Siemens Home Connect üzerinden cihaza özel yeni yıkama ve kurutma programları indirebiliyorsunuz. Mevsimsel ihtiyaçlar, moda olan yeni kumaş türleri, spor kıyafetlerin gelişmesi… Ne değişirse değişsin, makineniz hep güncel kalıyor. 

Tıpkı telefonunuza uygulama güncellemesi indirir gibi çamaşır ve kurutma makineniz de güncellemelerle değişen yaşam tarzınıza ayak uyduruyor. 

Akıllı deterjan yönetimi: i-Dos ile her yıkamada doğru ölçü 

Makineyi tamamen doldurunca veya tek parça kıyafeti makineye attığınızda ne kadar deterjan koyacağınızı bilemiyor olabilirsiniz. İşte tam bu noktada i-Dos Deterjan Tarama teknolojisi devreye giriyor. Siemens Home Connect üzerinden şişelerin barkodunu okutup su sertliği ve deterjan yoğunluğunu makineye iletiyor, i-Dos ise her yıkamada doğru miktarı otomatik olarak ayarlıyor. Üstelik Siemens Home Connect uygulaması, deterjan seviyesini takip ederek deterjanınız tükenmeden önce size haber veriyor. Tek yapmanız gereken uygulamayı telefonunuza yüklemek ve çamaşır makinenizi uygulamaya bağlamak. 

stainRemoval teknolojisi: Zorlu lekelerle inatlaşmayı unutun 

Çay, yağ, makyaj, çikolata lekeleri… Gün içinde fark etmeden üzerinize bulaşan lekeler artık kâbus olmaktan çıkıyor. Siemens iQ500 çamaşır makinesi ile stainRemoval teknolojisi devreye giriyor. Tek bir dokunuşla çay, yağ, kozmetik veya günlük hayatta karşılaştığınız diğer zor lekeler için özel programları aktif edebilirsiniz. 

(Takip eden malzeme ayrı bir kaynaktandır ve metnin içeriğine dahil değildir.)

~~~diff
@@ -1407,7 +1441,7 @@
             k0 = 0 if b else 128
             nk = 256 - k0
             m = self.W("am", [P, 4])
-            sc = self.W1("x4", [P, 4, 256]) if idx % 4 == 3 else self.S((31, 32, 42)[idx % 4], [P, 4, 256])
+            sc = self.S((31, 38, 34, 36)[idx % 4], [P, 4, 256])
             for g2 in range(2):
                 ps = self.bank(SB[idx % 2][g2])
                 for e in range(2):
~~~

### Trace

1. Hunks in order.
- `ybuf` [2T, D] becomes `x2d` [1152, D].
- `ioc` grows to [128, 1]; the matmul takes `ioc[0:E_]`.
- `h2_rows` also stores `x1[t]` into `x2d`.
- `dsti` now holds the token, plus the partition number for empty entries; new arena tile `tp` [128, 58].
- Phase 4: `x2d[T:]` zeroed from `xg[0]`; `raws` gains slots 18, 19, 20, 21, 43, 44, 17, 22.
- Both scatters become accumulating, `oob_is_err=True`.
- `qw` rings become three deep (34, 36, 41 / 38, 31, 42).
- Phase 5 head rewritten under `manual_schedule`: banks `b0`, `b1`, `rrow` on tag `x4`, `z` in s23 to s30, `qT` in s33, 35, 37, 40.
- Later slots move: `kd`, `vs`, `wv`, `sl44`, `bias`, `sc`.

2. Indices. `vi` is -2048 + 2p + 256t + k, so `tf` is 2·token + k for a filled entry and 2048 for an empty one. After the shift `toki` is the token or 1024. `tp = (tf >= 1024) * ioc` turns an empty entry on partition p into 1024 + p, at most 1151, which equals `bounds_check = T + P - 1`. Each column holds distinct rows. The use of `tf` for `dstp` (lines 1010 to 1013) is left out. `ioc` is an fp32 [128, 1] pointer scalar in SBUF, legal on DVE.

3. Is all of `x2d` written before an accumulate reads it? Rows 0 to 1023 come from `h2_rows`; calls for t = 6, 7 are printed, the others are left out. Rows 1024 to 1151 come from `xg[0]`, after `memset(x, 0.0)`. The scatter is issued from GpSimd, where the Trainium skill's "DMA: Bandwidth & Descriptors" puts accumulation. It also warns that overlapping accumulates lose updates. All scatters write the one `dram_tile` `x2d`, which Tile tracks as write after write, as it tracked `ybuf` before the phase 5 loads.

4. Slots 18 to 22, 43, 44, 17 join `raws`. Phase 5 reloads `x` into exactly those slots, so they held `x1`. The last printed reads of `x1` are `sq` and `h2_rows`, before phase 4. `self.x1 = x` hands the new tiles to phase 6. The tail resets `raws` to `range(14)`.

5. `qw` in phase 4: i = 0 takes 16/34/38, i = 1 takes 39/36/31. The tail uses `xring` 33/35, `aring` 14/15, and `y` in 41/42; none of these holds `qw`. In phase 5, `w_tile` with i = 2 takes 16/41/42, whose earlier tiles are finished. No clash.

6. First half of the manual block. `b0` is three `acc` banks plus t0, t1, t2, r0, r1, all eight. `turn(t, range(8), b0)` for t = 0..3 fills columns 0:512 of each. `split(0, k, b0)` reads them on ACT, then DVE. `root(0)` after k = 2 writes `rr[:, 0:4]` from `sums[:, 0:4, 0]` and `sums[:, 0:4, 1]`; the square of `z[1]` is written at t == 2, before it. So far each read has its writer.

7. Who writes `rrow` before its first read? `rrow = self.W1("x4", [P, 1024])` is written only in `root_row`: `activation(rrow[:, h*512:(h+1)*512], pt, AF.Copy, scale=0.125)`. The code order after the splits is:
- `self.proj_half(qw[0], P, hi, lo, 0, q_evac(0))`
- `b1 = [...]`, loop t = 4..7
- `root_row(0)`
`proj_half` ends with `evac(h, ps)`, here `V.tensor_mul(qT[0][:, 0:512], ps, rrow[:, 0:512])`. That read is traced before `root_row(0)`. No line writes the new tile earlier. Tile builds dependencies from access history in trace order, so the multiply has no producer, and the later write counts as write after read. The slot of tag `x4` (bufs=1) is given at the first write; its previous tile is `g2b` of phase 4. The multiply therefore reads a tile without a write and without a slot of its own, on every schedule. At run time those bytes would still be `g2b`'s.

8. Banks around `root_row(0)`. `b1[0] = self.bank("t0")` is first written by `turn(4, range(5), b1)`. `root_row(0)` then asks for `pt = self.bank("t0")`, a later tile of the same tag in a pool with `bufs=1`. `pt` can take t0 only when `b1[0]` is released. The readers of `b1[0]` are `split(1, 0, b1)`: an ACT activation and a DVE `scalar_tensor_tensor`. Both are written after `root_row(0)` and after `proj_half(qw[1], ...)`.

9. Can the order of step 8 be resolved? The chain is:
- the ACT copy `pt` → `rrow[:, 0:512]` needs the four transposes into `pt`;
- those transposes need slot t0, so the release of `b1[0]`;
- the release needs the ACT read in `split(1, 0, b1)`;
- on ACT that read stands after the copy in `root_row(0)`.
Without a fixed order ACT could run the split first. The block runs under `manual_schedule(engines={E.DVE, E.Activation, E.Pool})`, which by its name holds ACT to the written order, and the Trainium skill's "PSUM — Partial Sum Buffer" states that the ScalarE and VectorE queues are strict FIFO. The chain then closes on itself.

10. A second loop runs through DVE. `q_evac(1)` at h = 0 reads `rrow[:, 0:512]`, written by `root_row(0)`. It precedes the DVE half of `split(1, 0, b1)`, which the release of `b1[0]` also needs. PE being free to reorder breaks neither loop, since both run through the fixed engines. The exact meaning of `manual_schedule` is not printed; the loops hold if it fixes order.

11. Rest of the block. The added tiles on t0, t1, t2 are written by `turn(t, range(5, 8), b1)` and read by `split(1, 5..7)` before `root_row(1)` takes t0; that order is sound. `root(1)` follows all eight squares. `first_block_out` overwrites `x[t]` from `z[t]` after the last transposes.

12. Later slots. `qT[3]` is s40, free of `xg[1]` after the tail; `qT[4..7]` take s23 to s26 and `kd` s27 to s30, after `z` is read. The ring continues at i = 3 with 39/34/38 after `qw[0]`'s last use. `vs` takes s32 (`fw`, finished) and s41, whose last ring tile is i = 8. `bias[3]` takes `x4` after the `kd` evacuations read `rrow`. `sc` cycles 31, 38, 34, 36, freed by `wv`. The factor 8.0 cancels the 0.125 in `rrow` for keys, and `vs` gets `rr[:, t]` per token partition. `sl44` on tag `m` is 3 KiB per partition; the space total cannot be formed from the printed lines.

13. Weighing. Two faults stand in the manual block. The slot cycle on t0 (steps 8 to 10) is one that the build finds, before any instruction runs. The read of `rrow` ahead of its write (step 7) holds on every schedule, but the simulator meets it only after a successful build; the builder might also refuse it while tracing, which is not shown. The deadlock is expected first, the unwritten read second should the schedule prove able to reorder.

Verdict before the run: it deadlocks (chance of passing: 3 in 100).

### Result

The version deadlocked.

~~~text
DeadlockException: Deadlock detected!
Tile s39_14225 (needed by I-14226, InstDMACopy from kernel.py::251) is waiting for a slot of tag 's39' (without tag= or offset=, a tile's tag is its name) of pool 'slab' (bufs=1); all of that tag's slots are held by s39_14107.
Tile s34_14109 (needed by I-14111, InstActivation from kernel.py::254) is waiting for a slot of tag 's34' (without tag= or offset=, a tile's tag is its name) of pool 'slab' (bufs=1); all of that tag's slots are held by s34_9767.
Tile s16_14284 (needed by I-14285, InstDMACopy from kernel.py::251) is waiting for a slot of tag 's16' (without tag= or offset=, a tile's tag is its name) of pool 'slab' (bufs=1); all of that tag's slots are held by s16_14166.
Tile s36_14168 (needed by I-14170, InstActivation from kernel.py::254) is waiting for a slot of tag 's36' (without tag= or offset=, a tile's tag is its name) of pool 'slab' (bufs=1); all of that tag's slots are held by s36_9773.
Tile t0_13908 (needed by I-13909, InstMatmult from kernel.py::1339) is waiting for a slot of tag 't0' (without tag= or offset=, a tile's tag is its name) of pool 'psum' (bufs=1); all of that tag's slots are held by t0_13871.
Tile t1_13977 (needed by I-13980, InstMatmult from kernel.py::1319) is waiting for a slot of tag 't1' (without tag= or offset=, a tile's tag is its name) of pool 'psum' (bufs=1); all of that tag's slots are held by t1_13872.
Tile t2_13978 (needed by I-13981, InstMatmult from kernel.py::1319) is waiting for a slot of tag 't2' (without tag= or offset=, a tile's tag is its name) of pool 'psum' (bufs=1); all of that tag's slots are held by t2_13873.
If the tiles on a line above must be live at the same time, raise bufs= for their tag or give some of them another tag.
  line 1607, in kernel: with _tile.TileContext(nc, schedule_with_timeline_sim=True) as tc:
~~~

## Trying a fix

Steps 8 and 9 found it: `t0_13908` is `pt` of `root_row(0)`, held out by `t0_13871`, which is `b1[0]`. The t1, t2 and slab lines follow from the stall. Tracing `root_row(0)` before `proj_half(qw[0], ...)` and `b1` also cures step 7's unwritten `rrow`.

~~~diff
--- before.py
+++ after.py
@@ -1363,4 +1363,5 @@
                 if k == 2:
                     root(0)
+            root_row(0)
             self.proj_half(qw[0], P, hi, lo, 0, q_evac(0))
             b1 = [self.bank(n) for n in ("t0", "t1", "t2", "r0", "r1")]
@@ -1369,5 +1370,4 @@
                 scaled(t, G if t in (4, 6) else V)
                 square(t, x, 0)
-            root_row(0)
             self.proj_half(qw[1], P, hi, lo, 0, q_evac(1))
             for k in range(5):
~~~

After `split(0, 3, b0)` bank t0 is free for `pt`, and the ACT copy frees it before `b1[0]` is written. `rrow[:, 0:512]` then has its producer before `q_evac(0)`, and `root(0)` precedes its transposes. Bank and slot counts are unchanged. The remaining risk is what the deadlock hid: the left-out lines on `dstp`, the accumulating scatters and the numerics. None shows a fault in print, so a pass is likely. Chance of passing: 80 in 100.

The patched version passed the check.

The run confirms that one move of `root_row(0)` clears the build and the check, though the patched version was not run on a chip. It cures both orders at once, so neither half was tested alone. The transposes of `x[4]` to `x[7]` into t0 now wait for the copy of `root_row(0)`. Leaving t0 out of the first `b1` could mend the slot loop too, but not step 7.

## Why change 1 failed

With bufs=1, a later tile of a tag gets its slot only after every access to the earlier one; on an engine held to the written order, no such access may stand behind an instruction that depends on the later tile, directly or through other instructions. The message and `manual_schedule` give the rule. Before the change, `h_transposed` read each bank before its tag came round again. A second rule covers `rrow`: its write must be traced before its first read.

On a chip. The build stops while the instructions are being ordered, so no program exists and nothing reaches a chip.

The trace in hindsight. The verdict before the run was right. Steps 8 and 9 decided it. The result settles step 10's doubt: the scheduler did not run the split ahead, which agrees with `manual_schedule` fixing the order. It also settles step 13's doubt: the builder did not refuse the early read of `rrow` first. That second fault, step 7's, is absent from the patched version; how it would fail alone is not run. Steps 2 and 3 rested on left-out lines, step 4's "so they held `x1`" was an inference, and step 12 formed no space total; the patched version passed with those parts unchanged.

Siemens Home Connect uygulaması sayesinde daha fazla leke türünü ve bunlar için geliştirilmiş özel programları keşfetmek de mümkün. Yani sadece “lekeyi çıkar” demekle kalmıyor, sizin için en doğru yıkama programını da otomatik olarak öneriyor. Böylece hem lekelerle uğraşmak zorunda kalmıyor hem de giysilerinizin ömrünü koruyorsunuz. 

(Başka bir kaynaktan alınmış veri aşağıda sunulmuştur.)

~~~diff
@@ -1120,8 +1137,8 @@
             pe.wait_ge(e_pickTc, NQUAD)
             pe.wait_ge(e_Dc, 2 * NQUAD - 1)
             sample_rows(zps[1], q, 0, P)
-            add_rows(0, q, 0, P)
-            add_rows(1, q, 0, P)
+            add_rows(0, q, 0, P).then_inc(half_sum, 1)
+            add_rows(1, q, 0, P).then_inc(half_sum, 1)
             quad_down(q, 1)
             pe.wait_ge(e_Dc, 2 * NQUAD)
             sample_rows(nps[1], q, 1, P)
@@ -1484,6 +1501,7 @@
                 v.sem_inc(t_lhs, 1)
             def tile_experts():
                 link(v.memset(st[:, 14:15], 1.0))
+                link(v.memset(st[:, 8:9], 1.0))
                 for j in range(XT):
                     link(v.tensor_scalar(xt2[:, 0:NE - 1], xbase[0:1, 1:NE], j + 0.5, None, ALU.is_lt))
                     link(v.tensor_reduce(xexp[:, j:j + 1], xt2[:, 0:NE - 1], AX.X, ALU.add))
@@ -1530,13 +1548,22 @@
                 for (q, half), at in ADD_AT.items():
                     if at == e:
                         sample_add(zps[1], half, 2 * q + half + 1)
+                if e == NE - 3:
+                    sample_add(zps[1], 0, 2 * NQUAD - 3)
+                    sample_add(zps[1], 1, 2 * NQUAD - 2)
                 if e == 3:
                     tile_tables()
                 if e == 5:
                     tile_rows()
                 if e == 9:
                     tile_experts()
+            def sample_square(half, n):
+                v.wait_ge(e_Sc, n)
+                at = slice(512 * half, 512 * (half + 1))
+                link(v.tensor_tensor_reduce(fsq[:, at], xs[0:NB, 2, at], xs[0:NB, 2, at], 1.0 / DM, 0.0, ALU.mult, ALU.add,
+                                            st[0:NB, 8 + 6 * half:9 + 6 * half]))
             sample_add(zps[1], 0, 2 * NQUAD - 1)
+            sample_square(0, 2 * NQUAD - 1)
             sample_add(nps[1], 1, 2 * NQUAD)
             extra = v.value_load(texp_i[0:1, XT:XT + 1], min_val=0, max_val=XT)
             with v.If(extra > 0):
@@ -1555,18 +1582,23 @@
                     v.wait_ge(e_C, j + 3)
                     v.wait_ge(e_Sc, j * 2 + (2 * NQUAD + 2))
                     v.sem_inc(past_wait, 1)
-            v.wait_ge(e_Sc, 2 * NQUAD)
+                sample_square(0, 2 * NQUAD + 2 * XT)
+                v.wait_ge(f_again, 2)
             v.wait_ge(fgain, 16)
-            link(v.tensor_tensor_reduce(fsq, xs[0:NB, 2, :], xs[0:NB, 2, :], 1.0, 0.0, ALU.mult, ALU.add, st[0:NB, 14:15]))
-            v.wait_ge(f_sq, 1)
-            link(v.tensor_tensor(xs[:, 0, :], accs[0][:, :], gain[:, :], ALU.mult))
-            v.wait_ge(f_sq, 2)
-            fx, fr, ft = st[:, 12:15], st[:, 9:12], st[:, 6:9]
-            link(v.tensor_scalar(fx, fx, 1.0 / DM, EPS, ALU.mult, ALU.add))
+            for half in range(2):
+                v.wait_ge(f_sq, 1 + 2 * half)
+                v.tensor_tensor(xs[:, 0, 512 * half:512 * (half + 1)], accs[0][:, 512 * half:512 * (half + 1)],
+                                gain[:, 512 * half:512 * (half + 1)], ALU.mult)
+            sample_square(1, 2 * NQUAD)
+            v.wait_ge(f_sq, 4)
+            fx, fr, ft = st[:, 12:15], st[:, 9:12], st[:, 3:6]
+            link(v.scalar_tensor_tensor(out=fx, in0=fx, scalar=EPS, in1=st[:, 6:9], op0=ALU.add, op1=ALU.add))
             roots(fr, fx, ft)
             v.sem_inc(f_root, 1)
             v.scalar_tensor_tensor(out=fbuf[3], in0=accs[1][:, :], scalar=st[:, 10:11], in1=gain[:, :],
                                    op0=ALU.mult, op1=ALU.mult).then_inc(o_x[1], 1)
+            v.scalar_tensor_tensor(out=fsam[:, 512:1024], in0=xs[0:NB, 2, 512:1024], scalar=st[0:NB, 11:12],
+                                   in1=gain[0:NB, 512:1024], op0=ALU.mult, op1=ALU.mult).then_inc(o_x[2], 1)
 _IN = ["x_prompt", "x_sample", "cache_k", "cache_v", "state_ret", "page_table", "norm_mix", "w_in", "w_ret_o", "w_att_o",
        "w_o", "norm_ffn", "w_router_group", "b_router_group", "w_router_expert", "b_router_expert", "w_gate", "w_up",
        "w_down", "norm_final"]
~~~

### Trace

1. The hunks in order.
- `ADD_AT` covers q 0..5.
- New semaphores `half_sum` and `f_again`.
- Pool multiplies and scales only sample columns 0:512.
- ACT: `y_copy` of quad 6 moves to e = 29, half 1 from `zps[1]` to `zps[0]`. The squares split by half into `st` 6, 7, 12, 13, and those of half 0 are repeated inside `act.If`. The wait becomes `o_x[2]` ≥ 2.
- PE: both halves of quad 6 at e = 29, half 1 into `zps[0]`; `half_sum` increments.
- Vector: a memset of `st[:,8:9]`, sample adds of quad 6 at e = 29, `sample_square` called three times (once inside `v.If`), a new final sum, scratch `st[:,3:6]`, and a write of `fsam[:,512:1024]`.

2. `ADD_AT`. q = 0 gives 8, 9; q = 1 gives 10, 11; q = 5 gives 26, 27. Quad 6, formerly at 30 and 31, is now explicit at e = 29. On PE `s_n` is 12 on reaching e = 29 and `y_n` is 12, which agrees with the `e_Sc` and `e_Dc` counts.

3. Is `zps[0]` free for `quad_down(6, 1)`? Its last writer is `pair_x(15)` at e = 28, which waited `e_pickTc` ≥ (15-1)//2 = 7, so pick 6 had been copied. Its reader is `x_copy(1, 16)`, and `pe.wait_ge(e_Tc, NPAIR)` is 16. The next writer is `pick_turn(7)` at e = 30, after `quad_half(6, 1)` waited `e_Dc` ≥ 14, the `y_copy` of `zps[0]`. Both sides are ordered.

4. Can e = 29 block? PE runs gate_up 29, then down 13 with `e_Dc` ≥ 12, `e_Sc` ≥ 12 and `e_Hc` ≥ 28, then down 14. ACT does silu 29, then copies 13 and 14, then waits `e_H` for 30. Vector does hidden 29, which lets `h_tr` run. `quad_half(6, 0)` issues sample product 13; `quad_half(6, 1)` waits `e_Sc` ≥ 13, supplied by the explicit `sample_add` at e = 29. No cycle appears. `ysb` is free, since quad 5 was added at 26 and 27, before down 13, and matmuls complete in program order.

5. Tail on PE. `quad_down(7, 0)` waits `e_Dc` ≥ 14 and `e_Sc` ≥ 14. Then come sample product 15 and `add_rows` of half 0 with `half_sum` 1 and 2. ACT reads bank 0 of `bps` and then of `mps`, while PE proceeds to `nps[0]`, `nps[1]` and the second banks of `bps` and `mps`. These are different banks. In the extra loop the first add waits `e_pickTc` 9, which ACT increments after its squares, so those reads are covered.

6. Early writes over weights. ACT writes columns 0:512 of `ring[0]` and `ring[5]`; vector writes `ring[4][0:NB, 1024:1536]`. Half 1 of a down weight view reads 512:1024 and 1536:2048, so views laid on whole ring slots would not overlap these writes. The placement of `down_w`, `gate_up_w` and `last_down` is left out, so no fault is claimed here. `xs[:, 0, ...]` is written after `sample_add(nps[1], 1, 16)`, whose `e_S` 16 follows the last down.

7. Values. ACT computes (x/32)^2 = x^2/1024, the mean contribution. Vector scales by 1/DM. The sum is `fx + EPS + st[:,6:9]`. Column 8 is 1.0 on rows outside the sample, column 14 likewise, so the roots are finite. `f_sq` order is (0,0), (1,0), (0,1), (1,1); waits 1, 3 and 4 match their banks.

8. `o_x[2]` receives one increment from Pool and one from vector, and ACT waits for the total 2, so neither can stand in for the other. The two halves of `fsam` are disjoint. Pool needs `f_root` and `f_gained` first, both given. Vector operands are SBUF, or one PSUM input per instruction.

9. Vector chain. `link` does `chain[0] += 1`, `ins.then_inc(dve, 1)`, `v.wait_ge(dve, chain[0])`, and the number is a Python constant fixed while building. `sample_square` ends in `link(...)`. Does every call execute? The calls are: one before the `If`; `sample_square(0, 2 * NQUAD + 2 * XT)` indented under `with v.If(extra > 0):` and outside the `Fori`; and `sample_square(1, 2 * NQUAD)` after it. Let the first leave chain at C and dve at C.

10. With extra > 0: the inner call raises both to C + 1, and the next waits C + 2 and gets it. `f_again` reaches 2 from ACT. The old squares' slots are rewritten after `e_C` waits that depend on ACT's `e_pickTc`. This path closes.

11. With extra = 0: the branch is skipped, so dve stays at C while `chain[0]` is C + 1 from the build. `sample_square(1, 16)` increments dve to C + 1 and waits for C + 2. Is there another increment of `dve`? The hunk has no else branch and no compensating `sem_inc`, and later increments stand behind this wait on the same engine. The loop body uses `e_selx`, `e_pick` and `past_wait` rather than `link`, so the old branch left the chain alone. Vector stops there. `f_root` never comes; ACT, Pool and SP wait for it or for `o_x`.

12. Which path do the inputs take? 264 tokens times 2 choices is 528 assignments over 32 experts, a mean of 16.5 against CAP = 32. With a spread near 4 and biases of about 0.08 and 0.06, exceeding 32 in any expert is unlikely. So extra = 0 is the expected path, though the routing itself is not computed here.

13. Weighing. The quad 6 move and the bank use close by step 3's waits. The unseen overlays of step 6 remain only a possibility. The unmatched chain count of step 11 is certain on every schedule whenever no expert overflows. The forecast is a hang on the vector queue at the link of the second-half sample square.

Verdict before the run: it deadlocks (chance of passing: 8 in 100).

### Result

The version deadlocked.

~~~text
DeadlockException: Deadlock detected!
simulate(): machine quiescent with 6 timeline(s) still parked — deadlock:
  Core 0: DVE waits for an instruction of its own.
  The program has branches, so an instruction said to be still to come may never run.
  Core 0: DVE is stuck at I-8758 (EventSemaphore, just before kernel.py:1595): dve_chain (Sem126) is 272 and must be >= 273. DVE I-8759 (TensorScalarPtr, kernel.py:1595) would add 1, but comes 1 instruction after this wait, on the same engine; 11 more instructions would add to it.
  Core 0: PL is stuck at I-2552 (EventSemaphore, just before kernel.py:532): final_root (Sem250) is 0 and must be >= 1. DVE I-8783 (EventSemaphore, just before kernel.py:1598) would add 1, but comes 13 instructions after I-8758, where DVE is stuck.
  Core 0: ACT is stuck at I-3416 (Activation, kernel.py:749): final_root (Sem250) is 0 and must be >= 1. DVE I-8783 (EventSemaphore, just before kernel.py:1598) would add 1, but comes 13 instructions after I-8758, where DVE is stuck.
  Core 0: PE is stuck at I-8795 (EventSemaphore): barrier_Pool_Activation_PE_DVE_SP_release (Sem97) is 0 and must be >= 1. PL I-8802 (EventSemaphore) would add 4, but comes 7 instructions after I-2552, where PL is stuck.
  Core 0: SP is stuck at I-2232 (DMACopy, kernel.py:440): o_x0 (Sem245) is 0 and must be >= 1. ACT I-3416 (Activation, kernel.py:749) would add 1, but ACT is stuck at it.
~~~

Artık çocuğunuza yemek yedirirken dökülen yemek lekeleri, kahve kazaları ya da mutfakta sıçrayan yağ lekeleri sizi endişelendirmiyor. stainRemoval, günlük hayatın getirdiği küçük sürprizlere karşı en güvenilir yardımcınız oluyor. 

Siemens iQ500 çamaşır ve kurutma makineleri, artık sadece kıyafetlerinizi temizleyen makineler değil; size zaman, konfor ve güven veren akıllı iş ortaklarınızdır. Ütüye harcadığınız vakti kendinize ayırın, lekelerle uğraşmayı unutun ve teknolojinin yaşam alanınıza uyumunun keyfini yaşayın.

*Bu yazı Siemens’in katkılarıyla hazırlanmıştır.